(Extracted data entries)
--
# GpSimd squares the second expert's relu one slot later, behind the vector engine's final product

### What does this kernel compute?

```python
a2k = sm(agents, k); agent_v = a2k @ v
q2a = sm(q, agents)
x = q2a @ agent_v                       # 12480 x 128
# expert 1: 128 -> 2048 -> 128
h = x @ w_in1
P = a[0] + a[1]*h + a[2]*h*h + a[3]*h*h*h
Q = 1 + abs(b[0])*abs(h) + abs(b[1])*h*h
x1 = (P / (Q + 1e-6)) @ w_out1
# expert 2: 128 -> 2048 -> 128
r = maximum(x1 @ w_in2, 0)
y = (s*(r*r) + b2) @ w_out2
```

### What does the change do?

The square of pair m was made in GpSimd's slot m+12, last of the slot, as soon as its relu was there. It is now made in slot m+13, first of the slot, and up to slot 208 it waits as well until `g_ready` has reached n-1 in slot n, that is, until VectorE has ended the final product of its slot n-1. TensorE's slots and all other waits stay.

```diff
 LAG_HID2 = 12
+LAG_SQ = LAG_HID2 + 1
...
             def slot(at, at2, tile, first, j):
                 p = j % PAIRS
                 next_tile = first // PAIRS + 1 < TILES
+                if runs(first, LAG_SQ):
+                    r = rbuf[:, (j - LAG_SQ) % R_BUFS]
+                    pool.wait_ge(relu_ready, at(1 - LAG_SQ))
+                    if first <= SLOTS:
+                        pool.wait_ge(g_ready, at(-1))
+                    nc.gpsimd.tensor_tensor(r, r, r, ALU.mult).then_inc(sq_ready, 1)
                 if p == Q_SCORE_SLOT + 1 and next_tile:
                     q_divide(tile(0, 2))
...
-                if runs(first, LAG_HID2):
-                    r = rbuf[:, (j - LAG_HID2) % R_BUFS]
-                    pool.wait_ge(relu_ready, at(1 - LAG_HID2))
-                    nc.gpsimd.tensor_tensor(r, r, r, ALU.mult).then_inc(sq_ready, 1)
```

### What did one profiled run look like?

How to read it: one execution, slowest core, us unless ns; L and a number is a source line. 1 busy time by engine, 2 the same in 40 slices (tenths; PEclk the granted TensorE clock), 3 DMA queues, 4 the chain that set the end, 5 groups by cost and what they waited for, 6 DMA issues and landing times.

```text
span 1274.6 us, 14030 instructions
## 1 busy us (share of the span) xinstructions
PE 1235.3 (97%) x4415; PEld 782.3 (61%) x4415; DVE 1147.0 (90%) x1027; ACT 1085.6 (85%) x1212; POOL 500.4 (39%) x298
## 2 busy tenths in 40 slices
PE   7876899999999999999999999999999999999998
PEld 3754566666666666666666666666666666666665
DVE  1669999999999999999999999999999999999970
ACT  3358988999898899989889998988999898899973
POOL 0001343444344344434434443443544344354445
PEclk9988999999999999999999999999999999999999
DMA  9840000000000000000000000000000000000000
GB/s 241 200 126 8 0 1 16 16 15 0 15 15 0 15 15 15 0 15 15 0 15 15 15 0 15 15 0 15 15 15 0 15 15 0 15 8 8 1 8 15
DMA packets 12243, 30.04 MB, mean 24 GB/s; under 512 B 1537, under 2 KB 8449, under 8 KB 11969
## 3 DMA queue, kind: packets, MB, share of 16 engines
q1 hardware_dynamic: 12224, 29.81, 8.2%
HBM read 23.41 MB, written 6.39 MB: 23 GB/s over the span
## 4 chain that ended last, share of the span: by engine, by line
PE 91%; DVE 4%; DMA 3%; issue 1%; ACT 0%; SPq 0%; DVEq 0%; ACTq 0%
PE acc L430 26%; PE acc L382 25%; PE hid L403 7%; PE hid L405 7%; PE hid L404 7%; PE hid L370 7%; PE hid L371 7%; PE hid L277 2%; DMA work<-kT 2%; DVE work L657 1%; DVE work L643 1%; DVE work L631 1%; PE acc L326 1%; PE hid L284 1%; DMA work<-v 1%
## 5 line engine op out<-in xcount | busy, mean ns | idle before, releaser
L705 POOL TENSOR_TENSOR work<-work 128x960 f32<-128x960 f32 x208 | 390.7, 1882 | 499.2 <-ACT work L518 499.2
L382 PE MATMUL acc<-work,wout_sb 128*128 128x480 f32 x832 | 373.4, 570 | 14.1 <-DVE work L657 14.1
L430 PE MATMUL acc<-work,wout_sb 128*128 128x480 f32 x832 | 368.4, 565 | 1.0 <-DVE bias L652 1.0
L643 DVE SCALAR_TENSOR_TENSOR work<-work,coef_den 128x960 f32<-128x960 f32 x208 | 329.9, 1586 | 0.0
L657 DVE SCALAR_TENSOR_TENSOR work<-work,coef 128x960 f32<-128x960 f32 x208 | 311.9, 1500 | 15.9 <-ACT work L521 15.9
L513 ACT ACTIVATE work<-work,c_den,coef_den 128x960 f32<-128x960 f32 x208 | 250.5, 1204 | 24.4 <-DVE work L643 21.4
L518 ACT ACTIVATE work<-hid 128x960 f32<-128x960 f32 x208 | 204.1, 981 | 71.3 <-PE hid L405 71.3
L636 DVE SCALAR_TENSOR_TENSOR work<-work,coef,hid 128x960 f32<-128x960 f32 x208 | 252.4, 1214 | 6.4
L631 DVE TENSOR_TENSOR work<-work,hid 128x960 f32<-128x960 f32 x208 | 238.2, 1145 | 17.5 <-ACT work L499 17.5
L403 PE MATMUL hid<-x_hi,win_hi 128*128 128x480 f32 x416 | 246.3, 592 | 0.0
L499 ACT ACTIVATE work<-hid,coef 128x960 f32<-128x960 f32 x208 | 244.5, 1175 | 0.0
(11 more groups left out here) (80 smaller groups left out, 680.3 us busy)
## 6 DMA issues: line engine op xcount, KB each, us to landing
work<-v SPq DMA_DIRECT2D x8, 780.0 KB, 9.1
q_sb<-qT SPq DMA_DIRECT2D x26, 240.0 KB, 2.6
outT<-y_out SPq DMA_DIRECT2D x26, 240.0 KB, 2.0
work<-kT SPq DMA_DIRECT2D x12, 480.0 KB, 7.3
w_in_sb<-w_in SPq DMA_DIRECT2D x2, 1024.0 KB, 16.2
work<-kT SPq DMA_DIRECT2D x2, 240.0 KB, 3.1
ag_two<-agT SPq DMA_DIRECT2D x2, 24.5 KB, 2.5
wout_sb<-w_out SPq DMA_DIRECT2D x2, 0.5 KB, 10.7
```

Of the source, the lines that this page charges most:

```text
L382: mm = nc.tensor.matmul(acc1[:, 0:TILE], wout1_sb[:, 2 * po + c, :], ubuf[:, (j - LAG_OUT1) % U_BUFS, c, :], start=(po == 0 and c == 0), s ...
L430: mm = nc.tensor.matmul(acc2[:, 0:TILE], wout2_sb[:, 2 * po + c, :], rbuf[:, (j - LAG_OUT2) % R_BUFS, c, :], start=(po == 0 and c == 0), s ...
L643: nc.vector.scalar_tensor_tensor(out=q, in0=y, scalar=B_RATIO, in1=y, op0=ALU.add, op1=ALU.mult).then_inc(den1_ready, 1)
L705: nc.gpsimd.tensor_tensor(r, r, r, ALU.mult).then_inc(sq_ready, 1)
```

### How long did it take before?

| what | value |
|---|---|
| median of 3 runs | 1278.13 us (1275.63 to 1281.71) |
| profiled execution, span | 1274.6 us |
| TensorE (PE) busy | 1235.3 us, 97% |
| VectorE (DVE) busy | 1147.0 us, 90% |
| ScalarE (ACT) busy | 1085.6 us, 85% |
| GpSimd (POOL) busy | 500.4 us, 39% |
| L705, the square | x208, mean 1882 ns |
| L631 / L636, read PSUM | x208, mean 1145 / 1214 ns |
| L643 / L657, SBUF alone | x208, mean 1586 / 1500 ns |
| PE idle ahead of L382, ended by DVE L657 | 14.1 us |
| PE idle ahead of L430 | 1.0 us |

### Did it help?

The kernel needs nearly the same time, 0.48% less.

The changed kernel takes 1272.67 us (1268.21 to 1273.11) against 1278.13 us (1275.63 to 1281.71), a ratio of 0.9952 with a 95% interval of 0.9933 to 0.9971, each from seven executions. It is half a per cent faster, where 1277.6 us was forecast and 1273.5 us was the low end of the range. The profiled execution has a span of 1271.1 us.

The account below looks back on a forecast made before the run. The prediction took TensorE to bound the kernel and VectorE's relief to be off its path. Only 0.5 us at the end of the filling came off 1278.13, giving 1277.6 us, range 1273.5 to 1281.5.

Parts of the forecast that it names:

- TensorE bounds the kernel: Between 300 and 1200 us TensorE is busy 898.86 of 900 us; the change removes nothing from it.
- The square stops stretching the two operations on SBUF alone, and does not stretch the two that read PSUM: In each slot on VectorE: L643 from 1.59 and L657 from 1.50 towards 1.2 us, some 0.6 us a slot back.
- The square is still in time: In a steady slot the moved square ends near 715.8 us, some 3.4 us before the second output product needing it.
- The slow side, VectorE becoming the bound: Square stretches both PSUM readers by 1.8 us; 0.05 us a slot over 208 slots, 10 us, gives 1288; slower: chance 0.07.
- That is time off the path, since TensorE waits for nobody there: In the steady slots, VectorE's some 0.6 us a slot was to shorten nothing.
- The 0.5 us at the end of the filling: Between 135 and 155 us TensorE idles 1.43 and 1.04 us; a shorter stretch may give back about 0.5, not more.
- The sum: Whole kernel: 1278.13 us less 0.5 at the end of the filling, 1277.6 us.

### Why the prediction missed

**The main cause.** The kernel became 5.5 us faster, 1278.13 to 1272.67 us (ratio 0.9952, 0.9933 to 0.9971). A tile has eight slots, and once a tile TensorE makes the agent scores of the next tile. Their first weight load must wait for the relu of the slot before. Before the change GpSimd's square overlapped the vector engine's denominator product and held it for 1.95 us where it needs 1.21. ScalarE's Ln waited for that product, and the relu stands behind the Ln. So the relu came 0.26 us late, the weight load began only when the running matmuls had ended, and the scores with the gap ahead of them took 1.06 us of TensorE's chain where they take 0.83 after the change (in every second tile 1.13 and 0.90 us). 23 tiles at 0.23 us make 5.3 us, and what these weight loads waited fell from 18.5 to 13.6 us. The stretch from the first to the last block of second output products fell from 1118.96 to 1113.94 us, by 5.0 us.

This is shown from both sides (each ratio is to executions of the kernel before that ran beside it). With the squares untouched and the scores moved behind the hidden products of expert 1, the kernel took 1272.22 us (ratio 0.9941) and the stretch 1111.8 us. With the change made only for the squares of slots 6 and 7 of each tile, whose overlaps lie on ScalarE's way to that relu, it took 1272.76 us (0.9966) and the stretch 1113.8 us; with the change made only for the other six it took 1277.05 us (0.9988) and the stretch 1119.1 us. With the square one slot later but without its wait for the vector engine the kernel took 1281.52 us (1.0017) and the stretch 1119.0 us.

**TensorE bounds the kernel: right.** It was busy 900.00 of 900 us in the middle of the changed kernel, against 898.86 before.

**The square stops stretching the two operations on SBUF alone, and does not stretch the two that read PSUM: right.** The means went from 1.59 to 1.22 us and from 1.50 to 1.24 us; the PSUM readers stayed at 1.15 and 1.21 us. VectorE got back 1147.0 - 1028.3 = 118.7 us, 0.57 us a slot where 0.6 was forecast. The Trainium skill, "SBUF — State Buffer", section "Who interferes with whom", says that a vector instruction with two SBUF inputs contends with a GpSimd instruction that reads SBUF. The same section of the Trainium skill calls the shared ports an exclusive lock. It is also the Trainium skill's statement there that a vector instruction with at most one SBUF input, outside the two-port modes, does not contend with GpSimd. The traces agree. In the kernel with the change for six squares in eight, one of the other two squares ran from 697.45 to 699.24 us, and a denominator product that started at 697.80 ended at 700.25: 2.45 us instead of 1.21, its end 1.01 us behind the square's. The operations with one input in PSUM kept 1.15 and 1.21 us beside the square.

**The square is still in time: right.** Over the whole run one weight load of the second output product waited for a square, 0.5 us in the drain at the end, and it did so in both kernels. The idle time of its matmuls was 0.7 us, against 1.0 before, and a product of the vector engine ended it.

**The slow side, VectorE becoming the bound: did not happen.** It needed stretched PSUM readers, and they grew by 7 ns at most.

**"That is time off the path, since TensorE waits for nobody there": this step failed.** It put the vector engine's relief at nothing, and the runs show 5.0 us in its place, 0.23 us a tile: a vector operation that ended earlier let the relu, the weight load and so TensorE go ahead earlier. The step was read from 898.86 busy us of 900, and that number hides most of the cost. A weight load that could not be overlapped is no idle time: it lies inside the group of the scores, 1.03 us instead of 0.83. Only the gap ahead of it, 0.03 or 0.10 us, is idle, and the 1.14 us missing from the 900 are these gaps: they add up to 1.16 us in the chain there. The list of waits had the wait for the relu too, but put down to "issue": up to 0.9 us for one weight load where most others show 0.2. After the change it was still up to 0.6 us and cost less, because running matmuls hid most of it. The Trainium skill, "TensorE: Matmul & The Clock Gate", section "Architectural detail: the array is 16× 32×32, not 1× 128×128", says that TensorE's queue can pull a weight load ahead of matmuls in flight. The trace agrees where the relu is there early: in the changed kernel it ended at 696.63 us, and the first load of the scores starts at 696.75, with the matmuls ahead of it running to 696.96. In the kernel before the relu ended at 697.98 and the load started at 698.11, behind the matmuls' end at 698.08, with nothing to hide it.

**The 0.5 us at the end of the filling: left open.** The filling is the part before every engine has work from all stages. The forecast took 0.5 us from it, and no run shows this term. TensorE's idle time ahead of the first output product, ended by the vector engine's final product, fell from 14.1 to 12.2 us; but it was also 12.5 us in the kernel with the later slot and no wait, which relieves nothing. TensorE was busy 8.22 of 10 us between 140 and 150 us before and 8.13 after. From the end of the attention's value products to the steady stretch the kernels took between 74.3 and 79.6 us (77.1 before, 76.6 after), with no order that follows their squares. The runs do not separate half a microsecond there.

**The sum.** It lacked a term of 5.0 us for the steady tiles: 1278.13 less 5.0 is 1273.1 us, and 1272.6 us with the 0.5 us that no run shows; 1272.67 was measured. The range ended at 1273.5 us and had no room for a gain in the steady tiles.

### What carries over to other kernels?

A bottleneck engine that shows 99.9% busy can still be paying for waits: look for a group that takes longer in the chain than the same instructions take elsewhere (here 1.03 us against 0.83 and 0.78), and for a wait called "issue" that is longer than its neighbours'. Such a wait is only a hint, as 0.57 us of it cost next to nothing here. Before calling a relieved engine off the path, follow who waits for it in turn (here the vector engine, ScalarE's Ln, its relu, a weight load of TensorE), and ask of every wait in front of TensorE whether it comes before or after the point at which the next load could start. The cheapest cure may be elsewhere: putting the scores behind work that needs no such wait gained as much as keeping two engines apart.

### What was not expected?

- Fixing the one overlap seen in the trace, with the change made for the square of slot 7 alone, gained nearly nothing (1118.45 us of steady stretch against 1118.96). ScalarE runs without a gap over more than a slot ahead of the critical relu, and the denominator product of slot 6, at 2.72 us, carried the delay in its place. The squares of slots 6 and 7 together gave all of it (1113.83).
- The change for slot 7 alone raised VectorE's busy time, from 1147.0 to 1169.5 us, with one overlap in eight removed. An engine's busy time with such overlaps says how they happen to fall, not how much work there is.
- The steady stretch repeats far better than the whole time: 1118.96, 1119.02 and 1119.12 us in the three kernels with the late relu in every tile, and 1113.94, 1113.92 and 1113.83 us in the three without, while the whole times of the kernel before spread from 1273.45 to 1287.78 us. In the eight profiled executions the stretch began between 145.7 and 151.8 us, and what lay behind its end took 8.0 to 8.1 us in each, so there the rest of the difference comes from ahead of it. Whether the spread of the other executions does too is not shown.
--
Problem description:
Among the lines above, please find those with "agents" and copy them.

Task result:
a2k = sm(agents, k); agent_v = a2k @ v
q2a = sm(q, agents)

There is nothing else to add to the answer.